Chapman’s song emphasized an important point, reminiscent of James’ point to the early Church that they should view their trials with joy because they produce perseverance in faith (James 1:2-3). And while this point is a good one, and it can help us to have a right view of the struggles we encounter, there is another reason that we should say “bring it on” when, as Christians, we face tough times. The more we suffer, the more we struggle for Christ’s sake on this Earth, the more we will be rewarded in the next (See Matthew 5:11-13). When our difficulties arise as a result of our faithfulness to Christ and His calling, we can with confidence combat our trials. We say “bring it on” not only for the Earthly benefits of tested and proven faith, but for the heavenly ones as well.

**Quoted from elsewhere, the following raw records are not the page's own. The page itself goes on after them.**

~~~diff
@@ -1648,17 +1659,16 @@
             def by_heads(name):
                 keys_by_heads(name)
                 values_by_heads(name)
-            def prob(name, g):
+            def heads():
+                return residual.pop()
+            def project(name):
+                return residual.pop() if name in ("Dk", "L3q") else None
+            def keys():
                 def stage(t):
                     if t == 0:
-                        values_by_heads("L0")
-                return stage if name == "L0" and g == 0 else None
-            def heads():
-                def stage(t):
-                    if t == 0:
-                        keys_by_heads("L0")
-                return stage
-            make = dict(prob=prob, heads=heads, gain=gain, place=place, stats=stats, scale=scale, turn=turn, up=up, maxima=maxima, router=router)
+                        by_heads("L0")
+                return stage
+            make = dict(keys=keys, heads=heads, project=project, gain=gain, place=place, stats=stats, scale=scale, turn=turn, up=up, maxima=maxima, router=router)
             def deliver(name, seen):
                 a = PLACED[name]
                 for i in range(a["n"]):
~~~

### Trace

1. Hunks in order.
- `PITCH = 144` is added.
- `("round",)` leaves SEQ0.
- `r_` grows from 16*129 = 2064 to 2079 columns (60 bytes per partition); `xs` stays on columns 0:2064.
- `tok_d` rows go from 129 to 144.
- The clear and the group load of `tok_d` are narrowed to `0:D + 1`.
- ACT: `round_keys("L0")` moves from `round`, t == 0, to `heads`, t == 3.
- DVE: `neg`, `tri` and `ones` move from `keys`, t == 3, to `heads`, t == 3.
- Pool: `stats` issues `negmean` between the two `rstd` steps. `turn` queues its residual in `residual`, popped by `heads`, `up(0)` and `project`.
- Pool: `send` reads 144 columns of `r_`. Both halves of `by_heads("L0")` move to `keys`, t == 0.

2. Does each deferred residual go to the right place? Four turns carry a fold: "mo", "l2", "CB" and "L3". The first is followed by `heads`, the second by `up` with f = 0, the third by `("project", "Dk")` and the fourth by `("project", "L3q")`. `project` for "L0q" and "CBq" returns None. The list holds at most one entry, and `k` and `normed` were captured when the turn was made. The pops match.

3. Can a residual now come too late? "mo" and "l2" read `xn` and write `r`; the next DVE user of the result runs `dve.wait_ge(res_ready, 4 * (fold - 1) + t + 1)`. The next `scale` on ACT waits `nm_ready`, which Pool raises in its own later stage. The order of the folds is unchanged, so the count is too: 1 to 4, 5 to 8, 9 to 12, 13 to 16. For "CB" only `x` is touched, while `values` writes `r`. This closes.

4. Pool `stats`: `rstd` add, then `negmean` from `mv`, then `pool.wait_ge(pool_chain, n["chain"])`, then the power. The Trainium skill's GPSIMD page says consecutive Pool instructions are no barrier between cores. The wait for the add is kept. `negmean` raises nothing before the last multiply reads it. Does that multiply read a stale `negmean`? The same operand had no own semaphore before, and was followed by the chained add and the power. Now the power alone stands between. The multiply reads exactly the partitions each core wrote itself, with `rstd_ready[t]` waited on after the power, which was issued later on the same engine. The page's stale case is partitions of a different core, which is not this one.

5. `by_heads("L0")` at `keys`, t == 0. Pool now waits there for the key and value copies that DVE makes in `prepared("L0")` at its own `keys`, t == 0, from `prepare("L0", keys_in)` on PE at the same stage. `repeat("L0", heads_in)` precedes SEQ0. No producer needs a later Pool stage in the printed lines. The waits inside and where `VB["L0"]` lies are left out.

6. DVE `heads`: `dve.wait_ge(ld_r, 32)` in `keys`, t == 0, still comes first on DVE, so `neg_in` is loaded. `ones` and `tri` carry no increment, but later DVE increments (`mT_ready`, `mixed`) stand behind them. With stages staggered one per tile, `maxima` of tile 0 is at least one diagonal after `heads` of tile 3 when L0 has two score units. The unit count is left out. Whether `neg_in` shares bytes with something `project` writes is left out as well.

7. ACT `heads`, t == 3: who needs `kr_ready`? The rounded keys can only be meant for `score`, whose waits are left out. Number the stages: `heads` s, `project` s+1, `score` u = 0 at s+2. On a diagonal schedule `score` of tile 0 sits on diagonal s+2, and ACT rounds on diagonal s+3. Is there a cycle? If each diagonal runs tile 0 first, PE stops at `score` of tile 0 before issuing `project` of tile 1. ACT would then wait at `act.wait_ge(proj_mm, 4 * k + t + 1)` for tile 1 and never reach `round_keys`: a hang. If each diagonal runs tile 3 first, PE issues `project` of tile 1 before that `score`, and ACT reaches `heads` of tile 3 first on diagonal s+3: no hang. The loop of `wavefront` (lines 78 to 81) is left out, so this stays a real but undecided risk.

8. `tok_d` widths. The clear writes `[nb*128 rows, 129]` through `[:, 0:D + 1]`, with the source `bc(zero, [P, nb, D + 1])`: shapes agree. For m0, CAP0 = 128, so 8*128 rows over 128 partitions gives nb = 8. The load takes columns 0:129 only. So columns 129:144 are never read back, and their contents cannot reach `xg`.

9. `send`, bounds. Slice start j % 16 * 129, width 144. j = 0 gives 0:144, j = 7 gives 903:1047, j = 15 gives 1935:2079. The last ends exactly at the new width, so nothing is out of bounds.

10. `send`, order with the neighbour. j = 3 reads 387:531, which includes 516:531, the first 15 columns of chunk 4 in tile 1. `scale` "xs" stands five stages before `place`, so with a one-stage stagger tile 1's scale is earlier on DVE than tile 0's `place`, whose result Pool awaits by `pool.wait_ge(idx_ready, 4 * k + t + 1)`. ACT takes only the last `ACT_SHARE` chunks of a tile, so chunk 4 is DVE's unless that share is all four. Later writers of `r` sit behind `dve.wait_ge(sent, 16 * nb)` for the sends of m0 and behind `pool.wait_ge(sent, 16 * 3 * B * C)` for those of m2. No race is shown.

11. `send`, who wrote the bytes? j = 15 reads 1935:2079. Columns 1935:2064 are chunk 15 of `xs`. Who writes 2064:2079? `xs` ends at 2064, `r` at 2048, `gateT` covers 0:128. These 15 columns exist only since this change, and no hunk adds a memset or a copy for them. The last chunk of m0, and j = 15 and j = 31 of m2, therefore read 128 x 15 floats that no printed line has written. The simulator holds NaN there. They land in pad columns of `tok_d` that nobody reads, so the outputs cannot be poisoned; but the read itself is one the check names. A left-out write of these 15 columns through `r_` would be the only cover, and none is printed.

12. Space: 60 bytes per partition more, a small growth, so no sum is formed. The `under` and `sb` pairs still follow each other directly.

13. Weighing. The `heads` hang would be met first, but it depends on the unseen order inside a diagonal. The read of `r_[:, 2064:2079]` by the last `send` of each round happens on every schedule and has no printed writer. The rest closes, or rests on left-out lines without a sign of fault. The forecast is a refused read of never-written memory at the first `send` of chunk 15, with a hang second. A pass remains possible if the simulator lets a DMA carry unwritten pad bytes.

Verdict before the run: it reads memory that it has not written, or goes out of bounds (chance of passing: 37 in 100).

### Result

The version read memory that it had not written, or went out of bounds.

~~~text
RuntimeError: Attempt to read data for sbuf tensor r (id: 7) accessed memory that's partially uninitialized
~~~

This is no small tasks. Welcoming trials seems in opposition to all that we as humans crave. We desire the avoidance of pain, and the preponderance of pleasure. And while we shouldn’t seek out troubling situations, just for the sake of encountering them (See Matthew 4:7), we also needn’t fear them. We can confidently say “bring it on” knowing that in the end our rival will be conquered and our reward great.